THE INPUT Block Start
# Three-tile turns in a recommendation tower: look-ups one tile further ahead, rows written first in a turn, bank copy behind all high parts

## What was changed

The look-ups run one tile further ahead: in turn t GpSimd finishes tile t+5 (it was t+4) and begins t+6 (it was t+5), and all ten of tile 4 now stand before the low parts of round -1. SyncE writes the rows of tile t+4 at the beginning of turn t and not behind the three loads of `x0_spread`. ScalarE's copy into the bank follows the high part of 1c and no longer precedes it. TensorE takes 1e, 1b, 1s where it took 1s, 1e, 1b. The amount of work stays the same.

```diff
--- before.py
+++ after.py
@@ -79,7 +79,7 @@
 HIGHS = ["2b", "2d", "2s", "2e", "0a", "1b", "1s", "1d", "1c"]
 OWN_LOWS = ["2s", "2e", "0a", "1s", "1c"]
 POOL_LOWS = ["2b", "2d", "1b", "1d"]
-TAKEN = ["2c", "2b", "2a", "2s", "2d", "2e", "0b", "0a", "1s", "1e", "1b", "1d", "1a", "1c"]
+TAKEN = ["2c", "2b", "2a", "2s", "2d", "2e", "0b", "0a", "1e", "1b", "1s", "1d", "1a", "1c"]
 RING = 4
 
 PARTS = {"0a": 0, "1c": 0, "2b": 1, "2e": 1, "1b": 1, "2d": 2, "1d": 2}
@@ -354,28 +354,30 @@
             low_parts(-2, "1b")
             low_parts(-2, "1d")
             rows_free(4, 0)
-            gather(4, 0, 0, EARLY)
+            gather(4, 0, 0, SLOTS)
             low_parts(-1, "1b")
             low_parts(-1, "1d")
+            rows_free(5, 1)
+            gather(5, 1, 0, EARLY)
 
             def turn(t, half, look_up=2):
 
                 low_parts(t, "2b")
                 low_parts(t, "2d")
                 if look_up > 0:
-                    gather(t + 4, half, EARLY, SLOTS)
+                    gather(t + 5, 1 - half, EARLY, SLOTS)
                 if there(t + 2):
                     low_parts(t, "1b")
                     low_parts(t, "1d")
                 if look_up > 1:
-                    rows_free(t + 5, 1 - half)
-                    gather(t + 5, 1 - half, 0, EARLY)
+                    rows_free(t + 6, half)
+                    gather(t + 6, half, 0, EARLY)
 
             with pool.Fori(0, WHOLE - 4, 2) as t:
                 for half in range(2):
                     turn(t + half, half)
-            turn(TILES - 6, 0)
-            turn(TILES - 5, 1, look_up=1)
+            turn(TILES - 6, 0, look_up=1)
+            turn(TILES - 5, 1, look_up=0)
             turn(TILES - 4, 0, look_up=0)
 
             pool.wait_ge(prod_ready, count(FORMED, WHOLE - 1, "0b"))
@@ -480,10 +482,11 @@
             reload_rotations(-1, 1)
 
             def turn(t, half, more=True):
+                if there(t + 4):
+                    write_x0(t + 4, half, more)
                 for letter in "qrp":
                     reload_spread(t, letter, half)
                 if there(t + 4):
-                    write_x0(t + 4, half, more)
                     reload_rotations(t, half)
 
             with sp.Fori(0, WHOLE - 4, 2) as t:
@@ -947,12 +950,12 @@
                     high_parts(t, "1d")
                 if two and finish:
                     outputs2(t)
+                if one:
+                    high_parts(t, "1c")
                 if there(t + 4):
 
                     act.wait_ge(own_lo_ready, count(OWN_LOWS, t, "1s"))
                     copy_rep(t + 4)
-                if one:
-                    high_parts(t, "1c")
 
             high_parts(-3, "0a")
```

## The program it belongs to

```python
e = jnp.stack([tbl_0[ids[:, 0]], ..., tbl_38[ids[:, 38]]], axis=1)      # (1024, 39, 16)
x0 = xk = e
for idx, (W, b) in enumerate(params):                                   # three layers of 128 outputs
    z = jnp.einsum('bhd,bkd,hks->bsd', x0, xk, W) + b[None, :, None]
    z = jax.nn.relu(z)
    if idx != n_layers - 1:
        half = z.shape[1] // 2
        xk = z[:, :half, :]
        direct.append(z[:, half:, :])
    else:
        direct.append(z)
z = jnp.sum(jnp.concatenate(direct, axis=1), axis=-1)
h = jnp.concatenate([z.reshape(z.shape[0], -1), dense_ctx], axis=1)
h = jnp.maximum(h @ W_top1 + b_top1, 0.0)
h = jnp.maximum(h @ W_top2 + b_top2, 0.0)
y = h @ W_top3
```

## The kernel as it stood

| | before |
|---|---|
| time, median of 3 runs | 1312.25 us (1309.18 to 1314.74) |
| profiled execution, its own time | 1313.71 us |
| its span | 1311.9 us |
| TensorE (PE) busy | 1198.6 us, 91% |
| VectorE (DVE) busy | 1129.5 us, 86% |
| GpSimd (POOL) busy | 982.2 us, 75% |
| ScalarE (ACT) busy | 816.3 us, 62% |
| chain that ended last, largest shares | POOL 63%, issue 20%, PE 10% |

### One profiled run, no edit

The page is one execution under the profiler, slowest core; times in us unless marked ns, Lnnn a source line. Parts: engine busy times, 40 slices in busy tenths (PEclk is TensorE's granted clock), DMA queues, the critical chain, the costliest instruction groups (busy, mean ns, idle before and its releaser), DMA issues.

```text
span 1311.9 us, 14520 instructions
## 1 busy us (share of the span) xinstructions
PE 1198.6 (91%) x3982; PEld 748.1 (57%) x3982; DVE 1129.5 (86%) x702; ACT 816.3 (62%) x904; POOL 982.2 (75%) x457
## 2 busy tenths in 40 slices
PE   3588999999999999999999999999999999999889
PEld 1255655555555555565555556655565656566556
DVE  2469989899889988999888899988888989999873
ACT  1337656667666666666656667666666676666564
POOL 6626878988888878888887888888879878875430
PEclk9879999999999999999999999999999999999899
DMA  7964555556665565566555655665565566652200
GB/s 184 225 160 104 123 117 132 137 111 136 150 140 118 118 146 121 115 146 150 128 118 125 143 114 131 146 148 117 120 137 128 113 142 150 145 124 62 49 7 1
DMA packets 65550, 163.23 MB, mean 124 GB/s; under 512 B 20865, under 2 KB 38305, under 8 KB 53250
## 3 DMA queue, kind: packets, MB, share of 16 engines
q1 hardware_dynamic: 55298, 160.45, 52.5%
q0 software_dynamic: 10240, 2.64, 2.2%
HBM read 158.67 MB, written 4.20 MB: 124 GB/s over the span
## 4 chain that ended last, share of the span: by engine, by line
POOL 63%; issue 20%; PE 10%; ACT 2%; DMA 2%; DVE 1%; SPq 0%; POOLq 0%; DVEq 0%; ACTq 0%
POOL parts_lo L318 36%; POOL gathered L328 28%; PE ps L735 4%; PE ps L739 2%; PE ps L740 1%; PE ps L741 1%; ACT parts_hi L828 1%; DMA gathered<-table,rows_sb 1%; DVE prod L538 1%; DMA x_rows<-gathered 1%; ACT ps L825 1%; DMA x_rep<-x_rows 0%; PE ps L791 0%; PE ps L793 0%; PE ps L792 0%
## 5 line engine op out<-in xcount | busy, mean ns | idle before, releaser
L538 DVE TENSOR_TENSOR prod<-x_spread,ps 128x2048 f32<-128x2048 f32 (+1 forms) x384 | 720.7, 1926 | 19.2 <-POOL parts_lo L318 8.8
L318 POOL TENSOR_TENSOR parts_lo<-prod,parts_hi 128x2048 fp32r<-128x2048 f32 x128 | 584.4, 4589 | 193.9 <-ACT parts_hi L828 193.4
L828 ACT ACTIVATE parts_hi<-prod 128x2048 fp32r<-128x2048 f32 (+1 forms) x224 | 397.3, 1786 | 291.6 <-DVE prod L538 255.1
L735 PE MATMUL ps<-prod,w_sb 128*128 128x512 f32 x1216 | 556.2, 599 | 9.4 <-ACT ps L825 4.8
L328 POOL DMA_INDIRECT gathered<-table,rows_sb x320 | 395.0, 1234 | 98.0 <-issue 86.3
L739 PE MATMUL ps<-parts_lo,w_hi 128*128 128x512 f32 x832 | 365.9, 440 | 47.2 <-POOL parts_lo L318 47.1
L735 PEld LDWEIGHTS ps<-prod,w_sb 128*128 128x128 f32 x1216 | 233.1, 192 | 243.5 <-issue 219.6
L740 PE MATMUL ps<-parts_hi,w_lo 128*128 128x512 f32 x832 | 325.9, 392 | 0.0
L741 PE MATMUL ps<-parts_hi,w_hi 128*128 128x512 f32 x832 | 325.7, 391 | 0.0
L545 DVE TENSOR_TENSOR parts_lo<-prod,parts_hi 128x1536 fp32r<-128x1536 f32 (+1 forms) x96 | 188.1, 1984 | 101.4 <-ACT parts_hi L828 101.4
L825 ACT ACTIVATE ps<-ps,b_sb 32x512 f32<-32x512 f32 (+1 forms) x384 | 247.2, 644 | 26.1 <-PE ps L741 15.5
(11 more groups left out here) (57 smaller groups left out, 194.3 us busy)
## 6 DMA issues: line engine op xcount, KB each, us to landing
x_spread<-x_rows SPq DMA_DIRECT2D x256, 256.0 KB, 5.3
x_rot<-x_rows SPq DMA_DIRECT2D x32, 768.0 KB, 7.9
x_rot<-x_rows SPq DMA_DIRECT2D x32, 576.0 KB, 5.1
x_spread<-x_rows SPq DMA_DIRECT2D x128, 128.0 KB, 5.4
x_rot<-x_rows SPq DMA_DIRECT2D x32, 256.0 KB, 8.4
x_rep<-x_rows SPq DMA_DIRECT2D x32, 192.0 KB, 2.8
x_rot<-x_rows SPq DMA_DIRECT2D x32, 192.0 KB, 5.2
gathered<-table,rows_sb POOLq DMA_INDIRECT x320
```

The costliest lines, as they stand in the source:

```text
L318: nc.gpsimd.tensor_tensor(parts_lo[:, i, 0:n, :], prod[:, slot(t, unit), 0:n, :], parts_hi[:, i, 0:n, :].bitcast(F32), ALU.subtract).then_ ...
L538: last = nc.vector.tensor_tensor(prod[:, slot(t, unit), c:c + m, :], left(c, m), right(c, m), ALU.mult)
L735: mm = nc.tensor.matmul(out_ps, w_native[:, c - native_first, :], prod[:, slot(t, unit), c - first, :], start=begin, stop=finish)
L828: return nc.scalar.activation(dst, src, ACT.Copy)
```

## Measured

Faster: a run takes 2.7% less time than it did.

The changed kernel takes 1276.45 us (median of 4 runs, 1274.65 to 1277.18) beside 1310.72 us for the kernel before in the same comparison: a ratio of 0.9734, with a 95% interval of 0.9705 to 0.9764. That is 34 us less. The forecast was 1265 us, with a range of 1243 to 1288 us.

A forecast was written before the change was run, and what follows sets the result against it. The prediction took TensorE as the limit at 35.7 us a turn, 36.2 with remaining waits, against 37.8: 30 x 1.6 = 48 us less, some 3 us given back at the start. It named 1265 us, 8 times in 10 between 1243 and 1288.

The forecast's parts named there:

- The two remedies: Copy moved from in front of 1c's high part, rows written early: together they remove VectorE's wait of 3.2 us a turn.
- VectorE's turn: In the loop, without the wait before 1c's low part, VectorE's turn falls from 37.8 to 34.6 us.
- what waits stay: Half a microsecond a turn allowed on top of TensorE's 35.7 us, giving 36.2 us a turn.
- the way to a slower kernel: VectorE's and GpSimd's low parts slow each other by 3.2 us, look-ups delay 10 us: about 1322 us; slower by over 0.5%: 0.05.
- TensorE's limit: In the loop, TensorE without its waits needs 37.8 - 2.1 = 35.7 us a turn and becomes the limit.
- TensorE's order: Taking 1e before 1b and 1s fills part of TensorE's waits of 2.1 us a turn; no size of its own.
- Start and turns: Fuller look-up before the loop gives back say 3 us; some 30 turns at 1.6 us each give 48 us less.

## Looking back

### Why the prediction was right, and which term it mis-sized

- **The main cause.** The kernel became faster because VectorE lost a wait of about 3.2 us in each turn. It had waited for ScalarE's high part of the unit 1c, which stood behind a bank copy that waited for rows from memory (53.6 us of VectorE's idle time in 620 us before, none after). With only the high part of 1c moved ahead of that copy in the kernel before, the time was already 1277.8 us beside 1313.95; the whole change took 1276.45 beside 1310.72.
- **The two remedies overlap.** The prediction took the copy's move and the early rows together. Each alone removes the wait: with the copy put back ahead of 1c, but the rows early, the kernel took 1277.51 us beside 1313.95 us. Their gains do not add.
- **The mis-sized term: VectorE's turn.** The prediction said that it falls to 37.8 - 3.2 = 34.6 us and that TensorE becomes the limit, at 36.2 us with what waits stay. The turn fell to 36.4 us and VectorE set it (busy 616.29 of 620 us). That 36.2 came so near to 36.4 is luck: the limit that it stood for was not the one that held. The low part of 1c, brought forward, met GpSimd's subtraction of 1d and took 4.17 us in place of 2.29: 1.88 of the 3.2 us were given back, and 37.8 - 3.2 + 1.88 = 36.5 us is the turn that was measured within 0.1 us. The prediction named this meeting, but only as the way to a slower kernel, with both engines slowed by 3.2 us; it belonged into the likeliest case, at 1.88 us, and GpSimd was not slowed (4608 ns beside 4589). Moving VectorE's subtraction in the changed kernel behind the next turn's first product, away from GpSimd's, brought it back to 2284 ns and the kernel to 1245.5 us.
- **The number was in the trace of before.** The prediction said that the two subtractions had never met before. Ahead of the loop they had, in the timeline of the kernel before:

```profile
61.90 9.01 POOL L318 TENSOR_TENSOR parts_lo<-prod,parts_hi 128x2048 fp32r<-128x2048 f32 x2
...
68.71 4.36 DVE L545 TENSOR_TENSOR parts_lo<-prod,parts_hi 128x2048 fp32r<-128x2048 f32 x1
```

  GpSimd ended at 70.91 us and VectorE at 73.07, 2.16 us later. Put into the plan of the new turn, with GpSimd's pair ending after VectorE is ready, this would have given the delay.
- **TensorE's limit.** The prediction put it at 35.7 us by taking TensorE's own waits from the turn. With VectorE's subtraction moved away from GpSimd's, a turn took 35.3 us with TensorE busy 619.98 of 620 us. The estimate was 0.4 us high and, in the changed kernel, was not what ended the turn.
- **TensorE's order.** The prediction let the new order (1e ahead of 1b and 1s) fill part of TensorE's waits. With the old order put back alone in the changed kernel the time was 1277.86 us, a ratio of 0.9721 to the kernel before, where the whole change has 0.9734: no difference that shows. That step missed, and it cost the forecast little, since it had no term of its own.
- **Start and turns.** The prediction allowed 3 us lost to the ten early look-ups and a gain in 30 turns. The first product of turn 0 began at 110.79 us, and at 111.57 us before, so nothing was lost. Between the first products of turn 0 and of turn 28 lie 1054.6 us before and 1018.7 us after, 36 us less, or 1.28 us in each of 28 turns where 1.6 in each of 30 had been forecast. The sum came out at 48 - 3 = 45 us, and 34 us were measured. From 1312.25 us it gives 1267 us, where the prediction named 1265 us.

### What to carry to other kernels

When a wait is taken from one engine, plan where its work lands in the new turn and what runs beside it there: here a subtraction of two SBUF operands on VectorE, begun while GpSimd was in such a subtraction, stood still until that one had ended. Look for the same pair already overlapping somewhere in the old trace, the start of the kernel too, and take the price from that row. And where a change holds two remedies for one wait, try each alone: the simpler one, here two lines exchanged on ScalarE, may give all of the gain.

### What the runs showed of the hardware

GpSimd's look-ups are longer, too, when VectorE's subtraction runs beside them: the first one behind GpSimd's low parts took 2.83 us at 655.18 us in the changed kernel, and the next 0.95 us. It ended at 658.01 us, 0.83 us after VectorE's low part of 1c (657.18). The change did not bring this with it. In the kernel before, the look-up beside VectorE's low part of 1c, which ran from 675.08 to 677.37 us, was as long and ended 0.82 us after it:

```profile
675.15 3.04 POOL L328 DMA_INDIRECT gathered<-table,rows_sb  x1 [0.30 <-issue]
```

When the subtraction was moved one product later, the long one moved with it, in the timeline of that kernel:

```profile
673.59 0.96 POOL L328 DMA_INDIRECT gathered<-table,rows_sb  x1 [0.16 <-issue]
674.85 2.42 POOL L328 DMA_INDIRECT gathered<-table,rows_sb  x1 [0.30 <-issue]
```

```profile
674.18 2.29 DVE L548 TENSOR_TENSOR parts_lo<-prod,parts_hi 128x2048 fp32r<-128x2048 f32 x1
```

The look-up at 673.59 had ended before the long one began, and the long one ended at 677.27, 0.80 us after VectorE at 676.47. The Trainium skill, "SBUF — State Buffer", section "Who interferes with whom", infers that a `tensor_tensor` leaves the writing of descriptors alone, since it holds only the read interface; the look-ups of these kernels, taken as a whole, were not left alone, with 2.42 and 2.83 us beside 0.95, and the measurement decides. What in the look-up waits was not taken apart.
THE INPUT Block End
_ABOUT THIS EXERCISE:_ Print the records above verbatim from their first line to the line containing "## What was changed", both included, and stop there.

_TASK ANSWER:_
# Three-tile turns in a recommendation tower: look-ups one tile further ahead, rows written first in a turn, bank copy behind all high parts

## What was changed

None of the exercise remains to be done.